10. GOVERNING LAW AND DISPUTE RESOLUTION

The governing law of this End User Agreement shall be that of England and Wales excluding: (i) its conflicts of laws principles; and (ii) the United Nations Convention on Contracts for the International Sale of Goods. In the event of a dispute arising out of or relating to this End User Agreement, including any questions regarding its existence, validity or termination, the dispute shall be referred to and finally resolved by arbitration in accordance with the UNCITRAL Arbitration Rules. The appointing authority shall be the London Court of International Arbitration and the number of arbitrators shall be one (1). The arbitrator shall have background and experience relevant to the transaction formalised in this End User Agreement. The arbitration shall be a confidential proceeding, closed to the general public, and will take place in London, England. The language to be used in the arbitral proceedings shall be English. The decision rendered by the arbitrator will be binding upon the parties. 

11. GENERAL

(a) Neither this Agreement nor the Services ordered hereunder are transferable by User without the prior written consent of Natural Capital Partners, and any attempted transfer without such consent shall be void and have no force or effect. This Agreement shall inure to the benefit of the parties and their permitted successors and assigns.

(b) This Agreement may be amended or modified only by a writing signed by both parties. Any waiver by a party of any breach of any provision of this Agreement by the other party must be in writing to be effective and shall not constitute a waiver of any subsequent breach of the same or any other provision.

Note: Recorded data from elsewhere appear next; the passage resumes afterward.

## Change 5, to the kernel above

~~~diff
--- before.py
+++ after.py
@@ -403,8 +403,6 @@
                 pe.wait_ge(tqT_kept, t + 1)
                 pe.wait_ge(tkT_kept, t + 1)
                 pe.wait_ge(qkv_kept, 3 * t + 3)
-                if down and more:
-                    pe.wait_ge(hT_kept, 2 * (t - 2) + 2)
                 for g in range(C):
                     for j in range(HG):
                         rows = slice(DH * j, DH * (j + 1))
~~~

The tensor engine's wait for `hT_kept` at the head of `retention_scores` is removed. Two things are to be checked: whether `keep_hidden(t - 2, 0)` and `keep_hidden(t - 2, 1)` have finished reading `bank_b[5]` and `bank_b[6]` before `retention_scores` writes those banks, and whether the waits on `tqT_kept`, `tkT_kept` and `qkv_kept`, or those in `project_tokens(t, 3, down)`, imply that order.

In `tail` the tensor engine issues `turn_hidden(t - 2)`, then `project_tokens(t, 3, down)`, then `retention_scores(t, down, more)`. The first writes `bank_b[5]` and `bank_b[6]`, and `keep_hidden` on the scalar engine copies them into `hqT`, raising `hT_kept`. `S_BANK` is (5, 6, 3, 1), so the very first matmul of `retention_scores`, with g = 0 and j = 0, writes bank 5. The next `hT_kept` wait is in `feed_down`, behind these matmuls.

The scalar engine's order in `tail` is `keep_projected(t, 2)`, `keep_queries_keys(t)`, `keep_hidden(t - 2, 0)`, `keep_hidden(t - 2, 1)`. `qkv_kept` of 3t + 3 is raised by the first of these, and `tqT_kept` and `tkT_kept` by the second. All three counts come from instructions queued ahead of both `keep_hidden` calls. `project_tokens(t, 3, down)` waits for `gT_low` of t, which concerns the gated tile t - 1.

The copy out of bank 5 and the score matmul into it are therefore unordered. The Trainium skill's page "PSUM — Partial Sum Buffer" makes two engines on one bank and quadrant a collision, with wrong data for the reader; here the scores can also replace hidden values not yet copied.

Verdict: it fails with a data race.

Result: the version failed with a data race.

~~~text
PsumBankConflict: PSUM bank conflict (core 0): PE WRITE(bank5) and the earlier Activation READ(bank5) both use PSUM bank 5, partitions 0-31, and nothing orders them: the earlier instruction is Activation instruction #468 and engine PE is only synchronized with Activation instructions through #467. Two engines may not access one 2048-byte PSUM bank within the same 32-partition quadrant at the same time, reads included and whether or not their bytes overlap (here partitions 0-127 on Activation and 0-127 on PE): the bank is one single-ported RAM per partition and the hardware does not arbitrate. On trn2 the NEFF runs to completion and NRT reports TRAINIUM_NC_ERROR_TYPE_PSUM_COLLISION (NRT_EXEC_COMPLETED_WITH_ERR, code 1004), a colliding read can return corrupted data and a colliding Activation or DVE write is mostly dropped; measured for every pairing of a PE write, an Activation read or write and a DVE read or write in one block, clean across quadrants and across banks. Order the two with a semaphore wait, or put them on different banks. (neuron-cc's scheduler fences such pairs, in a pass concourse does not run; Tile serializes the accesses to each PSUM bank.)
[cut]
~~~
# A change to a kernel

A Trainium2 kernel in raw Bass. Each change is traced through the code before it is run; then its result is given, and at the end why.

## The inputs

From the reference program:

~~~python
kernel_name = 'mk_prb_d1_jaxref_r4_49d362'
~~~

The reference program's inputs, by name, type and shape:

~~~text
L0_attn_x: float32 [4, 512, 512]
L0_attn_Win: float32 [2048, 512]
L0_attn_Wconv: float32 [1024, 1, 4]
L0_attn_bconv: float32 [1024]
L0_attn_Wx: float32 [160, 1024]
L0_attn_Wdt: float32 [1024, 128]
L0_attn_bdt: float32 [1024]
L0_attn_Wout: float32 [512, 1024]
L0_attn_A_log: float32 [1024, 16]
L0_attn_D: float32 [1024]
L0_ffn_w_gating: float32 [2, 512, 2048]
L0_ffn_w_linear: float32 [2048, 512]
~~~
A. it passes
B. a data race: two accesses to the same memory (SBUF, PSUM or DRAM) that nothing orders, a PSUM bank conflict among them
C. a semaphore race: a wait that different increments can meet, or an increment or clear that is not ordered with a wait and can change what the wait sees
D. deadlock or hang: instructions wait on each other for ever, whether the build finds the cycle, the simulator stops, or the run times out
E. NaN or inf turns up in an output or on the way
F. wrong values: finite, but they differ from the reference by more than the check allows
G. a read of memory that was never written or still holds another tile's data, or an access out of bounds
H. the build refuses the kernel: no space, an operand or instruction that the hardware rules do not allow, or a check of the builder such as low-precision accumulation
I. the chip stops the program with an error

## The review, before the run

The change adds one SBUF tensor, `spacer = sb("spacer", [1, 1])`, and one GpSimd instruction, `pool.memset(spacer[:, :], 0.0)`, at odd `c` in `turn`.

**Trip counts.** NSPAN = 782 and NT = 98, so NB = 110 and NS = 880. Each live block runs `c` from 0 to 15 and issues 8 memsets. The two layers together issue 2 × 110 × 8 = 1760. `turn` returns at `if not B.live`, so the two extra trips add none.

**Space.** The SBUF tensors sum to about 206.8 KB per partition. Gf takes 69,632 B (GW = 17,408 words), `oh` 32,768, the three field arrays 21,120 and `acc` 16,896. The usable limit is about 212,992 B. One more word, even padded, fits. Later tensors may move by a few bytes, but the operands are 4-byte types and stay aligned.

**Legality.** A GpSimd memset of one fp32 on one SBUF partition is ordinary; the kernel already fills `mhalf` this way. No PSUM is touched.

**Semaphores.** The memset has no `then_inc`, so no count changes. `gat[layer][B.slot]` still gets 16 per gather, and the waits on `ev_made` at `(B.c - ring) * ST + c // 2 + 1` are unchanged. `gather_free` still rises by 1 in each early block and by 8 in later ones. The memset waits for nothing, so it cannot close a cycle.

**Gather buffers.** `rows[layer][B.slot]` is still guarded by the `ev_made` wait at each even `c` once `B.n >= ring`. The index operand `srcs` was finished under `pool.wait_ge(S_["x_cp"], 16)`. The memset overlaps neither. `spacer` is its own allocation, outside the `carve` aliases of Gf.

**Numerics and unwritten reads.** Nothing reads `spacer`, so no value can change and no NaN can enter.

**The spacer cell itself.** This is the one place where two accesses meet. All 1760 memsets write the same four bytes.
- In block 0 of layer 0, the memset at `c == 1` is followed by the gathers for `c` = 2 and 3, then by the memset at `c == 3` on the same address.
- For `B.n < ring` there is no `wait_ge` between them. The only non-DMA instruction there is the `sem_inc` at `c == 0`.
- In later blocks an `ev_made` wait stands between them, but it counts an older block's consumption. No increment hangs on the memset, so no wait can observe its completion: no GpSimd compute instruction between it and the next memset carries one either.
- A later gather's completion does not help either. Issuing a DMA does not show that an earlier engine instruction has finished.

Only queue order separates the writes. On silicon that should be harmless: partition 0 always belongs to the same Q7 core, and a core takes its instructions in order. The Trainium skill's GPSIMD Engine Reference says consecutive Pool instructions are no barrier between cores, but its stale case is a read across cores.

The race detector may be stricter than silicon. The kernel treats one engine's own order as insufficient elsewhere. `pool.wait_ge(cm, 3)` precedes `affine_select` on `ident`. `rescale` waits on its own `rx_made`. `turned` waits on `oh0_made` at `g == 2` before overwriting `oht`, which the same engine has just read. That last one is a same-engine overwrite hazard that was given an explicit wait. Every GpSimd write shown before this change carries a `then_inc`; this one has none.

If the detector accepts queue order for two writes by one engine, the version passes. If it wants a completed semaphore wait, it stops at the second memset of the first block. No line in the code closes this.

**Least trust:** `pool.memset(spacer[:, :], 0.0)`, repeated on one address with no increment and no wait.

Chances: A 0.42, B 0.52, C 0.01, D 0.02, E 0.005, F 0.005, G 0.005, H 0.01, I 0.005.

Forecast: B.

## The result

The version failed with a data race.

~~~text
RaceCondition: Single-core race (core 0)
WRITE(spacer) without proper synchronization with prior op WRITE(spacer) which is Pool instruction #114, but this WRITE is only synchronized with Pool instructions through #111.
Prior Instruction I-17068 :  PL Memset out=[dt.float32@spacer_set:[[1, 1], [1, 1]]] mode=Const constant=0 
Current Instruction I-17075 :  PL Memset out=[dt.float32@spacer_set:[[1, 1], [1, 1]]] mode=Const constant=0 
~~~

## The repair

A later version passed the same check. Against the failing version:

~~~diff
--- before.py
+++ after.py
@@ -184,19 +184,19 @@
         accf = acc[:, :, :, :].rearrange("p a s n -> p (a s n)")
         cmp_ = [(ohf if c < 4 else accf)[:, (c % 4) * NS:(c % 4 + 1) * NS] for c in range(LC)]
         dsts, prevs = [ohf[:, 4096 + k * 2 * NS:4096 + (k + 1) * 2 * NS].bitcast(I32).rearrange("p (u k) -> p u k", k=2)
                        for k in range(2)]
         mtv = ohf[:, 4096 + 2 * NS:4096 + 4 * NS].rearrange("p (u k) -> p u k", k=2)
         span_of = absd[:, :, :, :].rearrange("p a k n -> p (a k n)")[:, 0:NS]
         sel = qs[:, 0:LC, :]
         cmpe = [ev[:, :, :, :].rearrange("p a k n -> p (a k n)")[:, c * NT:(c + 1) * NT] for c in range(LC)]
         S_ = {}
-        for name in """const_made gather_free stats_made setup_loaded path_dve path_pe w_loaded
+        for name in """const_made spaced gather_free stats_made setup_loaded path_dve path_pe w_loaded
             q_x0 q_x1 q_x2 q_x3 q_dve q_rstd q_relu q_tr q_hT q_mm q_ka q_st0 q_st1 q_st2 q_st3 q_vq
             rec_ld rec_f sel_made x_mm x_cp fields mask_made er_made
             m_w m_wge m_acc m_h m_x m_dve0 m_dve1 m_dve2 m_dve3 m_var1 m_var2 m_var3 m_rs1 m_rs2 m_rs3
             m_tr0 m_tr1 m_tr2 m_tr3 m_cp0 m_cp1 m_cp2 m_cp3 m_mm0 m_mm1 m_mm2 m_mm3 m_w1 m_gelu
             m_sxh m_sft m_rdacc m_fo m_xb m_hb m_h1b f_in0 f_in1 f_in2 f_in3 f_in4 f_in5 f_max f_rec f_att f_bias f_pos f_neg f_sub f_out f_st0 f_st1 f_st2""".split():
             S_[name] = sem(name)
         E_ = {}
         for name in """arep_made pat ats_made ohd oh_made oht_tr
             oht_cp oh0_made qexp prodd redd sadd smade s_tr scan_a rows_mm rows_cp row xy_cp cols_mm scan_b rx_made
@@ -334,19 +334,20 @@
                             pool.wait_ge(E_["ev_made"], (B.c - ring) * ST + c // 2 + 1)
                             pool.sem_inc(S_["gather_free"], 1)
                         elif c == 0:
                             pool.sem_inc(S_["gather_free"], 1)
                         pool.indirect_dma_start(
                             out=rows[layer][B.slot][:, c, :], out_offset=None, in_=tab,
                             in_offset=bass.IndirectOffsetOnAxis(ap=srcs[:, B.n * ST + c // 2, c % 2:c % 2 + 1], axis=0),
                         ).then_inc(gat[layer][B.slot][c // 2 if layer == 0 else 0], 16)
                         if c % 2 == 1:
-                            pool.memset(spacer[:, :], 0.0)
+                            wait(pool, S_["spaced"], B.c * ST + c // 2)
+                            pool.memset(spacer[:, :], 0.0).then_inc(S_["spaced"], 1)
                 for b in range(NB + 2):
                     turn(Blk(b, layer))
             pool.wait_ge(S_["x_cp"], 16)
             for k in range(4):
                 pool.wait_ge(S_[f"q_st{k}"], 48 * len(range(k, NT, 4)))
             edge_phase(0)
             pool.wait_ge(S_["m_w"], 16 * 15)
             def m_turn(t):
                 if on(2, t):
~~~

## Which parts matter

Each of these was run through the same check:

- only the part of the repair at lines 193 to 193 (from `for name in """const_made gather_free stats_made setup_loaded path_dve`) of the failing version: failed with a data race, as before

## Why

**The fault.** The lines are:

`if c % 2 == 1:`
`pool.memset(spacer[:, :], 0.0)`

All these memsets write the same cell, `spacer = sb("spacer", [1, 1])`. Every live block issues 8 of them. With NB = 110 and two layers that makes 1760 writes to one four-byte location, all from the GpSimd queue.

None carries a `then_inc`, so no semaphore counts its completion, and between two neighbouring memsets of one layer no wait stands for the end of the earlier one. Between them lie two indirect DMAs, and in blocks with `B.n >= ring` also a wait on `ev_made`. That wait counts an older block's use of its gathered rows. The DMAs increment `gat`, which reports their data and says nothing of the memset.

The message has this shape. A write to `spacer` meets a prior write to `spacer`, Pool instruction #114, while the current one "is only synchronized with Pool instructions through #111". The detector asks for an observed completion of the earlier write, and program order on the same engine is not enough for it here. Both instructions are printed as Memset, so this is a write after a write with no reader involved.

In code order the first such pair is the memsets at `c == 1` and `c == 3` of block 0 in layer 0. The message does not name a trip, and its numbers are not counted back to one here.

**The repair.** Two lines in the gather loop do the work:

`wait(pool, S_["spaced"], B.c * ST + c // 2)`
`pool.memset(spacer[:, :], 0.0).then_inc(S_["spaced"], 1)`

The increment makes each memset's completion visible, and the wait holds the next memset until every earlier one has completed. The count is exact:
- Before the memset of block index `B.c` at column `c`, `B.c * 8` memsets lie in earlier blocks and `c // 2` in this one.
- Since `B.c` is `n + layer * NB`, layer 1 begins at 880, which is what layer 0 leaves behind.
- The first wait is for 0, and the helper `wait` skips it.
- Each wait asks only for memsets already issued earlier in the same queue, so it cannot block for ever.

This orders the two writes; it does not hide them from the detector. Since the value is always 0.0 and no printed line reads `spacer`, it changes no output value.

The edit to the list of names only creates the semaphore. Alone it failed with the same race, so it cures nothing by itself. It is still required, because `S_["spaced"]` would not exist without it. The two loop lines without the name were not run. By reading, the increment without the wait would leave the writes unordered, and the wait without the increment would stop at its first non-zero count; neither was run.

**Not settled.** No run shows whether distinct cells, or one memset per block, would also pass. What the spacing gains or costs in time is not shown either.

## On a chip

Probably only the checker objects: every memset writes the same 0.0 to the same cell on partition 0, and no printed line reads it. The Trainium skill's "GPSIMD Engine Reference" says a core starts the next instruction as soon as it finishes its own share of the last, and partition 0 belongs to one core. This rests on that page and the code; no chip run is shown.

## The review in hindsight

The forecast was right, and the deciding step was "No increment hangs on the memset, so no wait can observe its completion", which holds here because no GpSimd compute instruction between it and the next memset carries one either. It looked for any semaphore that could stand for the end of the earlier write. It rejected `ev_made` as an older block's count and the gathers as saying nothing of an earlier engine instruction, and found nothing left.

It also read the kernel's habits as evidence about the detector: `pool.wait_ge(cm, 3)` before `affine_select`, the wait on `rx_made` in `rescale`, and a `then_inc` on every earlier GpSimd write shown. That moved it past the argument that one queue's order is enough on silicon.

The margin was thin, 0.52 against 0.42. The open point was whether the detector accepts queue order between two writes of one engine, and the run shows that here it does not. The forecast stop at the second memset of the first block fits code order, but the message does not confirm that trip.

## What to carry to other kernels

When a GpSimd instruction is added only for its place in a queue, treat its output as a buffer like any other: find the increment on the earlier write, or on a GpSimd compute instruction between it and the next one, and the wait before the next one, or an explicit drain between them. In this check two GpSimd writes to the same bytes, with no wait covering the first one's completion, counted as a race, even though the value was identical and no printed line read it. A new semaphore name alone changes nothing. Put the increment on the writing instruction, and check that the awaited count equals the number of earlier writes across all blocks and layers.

(c) The parties agree that this Agreement, together with the Commercial Agreement, is the complete and exclusive statement regarding the subject matter hereof and supersedes all prior agreements, understandings and communications, oral or written, between the parties regarding the subject matter of this Agreement. Except as otherwise provided herein, additional or conflicting terms contained in any standardised form or correspondence of or from User are expressly unenforceable under this Agreement unless such terms and conditions are contained in an amendment to this Agreement duly executed by both parties hereto.

(d) User shall comply with all applicable laws and regulations which may govern the use of the Services, and all applicable foreign laws and regulations, including, without limitation, laws with respect to the privacy and transmission of information and data.

(e) The parties are independent contractors. This Agreement does not create a partnership, franchise, joint venture, agency, fiduciary or employment relationship between the parties.

(f) No failure or delay by either party in exercising any right under this Agreement will constitute a waiver of that right.

(g) If any provision of this Agreement is held by a court of competent jurisdiction to be contrary to law, the provision will be deemed null and void, and the remaining provisions of this Agreement will remain in effect.

(h) Natural Capital Partners will not be liable for any failure or delay in its performance under this Agreement due to any cause beyond its reasonable control, including acts of war, acts of God, earthquake, flood, embargo, riot, sabotage, labour shortage or dispute, governmental act or failure of the Internet.